If our audiences have less attention than a goldfish, it's important to push the right "hot buttons"
Did you know that the average attention span for a new idea, we page or piece of content is now only 8 seconds - compare that to a goldfish at 9 seconds. It’s pretty startling and when you observe your own behaviour, or mine at least, 8 seconds does feel like a short time. But it depends on the context, in this post, Dave Chaffey talks about a 2 second rule to get your message across as someone visits your site or social media outpost for the first time, comparing it to the 7 seconds we supposedly look at an outdoor billboard.
Rational vs Emotional Content
This got me thinking how so much content that we create does not take the huge lack of time into account. We write and create so much content. Of course there’s a time and place for the detail, our features need comparing, we believe, when a consumer is at purchase stage.
We’ve explored this with our content matrix, above. Here the aim is to aligh content types which leverage emotional and rational with awareness and purchase. It’s a useful graphic, though does still assume that we’re rational at point of purchase.
Of course, the shopping psychologists and experts, books such as Buy-ology and Why We Buy - will all tell you the science reveals two reasons as to why we buy - the rational reason and the real reason. It’s why cheap does not always win, why people smoke, drastically over-spend, and so on. The principle is that human purchase decisions are emotional, most certainly in the west where our needs are, for most people, more than met something explored by Maslow’s hierarchy of needs back in the 1940’s. I guess we human’s can easily construct logic, easily can post-rationalise.
The diagram above, from this Marketing Prof’s article, is great to take the Content Matrix to a deeper and detailed level. I like how the varying degree of logic is taken into account
Emotional wants vs needs
I don’t feel it’s safe to overstate logic in such a time starved. And the data, in this case by the IPA backs that up too - albeit advertising not content:
The IPA says
- In ‘Marketing in the Era of Accountability’, the IPA proved that emotional ads were 94% more effective than rational or informative ads.

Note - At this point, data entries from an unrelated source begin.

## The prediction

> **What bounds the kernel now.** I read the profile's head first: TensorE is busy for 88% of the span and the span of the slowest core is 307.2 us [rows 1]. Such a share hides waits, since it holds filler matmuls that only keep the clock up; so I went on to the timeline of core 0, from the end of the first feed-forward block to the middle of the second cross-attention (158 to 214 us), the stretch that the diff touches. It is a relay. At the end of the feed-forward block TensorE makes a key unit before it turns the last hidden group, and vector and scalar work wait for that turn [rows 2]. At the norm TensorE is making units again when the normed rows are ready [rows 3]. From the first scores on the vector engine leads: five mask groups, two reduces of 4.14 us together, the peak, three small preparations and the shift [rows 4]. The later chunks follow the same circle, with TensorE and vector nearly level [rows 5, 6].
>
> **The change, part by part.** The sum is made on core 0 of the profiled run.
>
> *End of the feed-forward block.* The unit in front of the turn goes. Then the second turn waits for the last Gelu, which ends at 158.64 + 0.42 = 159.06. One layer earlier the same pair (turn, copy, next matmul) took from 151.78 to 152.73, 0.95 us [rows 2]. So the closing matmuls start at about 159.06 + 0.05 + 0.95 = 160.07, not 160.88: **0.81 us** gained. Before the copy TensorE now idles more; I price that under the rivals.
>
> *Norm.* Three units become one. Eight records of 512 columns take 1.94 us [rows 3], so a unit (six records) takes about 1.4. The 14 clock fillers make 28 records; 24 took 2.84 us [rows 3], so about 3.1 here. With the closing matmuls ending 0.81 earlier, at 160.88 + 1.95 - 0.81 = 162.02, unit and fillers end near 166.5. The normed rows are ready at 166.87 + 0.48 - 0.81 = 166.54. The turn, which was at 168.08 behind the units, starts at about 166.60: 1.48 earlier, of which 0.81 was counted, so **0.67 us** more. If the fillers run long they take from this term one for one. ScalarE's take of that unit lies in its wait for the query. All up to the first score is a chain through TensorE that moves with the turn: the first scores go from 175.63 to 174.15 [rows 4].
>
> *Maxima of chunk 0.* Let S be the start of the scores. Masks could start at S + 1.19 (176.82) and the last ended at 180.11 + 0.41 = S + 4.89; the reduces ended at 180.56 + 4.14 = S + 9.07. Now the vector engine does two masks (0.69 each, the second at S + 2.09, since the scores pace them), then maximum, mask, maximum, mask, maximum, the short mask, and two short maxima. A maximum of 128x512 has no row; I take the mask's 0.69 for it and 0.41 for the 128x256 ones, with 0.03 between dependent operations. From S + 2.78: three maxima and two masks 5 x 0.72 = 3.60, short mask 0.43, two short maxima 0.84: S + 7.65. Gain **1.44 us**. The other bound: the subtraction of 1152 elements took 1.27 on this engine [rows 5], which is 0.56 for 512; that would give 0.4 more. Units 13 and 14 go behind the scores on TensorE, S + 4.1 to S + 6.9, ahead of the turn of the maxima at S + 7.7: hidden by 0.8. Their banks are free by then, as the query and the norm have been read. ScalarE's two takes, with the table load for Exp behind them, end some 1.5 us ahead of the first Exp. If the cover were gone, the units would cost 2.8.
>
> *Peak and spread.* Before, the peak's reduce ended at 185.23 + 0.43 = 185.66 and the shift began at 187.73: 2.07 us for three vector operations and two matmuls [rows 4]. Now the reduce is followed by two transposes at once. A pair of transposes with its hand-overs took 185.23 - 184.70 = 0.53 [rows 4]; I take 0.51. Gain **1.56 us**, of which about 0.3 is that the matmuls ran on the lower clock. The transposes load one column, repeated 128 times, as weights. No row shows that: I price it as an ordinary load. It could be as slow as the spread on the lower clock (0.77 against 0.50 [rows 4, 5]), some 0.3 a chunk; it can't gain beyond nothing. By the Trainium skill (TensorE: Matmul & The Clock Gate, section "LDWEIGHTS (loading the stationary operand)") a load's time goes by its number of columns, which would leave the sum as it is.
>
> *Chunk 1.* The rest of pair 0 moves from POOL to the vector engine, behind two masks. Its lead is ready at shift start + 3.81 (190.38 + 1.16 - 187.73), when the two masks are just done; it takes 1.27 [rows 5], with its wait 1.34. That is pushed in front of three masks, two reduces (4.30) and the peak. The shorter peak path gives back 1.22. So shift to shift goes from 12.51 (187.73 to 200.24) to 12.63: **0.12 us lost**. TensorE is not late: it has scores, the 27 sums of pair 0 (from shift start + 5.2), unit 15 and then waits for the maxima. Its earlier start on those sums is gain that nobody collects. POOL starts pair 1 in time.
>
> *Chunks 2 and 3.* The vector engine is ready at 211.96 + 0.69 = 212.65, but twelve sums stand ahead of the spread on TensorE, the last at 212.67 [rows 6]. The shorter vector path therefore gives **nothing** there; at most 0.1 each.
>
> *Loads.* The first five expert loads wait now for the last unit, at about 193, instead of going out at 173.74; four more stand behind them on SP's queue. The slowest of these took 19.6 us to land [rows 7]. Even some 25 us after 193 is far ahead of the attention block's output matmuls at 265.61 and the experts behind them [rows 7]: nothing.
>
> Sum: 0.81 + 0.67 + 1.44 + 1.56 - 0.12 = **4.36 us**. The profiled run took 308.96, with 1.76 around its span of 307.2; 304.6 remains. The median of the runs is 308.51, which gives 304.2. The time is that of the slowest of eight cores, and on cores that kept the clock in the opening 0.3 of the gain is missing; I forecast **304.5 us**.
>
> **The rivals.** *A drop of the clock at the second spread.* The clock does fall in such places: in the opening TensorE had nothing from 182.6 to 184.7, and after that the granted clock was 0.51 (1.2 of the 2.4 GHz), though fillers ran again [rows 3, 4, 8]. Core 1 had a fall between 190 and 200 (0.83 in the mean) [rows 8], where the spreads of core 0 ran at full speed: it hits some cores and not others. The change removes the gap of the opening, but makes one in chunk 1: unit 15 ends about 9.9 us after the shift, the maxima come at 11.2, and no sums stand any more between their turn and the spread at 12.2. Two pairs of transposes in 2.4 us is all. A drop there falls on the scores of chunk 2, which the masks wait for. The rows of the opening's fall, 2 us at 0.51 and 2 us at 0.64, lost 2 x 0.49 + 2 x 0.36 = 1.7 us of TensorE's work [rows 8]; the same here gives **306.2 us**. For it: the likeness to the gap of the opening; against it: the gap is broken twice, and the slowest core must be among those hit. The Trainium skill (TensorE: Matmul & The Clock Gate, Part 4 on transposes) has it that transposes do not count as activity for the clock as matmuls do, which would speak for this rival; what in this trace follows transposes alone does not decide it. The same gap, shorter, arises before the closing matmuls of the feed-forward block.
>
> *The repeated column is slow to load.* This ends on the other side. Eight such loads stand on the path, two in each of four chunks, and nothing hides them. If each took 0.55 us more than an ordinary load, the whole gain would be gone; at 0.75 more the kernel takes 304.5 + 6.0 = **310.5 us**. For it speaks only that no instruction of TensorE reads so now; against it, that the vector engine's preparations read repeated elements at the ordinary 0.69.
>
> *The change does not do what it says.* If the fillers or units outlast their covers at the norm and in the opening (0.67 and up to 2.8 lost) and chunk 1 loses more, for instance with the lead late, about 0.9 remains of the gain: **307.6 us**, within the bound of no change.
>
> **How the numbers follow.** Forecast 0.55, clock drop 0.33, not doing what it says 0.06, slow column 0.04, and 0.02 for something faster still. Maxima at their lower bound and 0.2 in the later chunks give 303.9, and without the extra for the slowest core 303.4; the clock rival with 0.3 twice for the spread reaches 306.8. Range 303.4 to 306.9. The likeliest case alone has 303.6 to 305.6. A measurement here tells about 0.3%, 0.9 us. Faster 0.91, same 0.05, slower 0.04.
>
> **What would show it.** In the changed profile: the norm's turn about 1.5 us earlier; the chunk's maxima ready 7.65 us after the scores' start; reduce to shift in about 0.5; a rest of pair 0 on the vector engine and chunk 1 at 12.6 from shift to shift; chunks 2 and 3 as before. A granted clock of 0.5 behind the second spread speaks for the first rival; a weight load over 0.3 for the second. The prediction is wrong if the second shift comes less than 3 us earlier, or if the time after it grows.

- Creatively awarded campaigns are much more likely to be ‘emotional’ than ‘rational’ (44% vs. 19%).
- Creative campaigns are 12 times more efficient at delivering business success. The more creatively awarded, the more effective.
Emotional content?
In short we’re talking about the different between ‘need’ and ‘want’. And I wonder, in a marketing world all content focussed, are many really getting this human, emotional element right? Where are all the examples, really? A client asked me this earlier this week and there aren’t that many. Here’s 4 that we can learn from:
“The 16 Marketing Hot Buttons” - Sell the dream
But how do you do it? We’re comfortable with models and frameworks that align content buyer journeys and consumer behaviours, we really like the 3S model here, and the notion of Storytelling for consumer engagement offers the the steps and process. But what do you make those content stories about - what’s the consumer insight to build the story on? This is where the idea of Marketing Hot Buttons comes in. Barry Feig’s ‘Hot Buttons’ idea is basically about standing on the same emotional footing as your customer, connecting through an emotional benefit, you find out what motivates and inspires and align your brand to that - you’re adding to your product through imagery and association by appealing to their self image. What struck me is that the 16 ‘buttons’ that marketers can ‘push’ to get people to buy are things that we do (or could do) with content generation. We can see the examples above do that to a tee. The top needs that Feig identifies are:
- Control
- Superiority
- Discovery
- Family values
- Belonging
- Fun
- More time
- The best
- Self-achievement
- Helping others
- Reinventing oneself
There are an additional 5 in the book, which is a must-read, what do hot buttons does your consumer base have. How could you easily find out if you don’t know?
If you want content that connects, that engages and the deepest level to drive sale, then this has to be a great place to start for campaigns and content generation?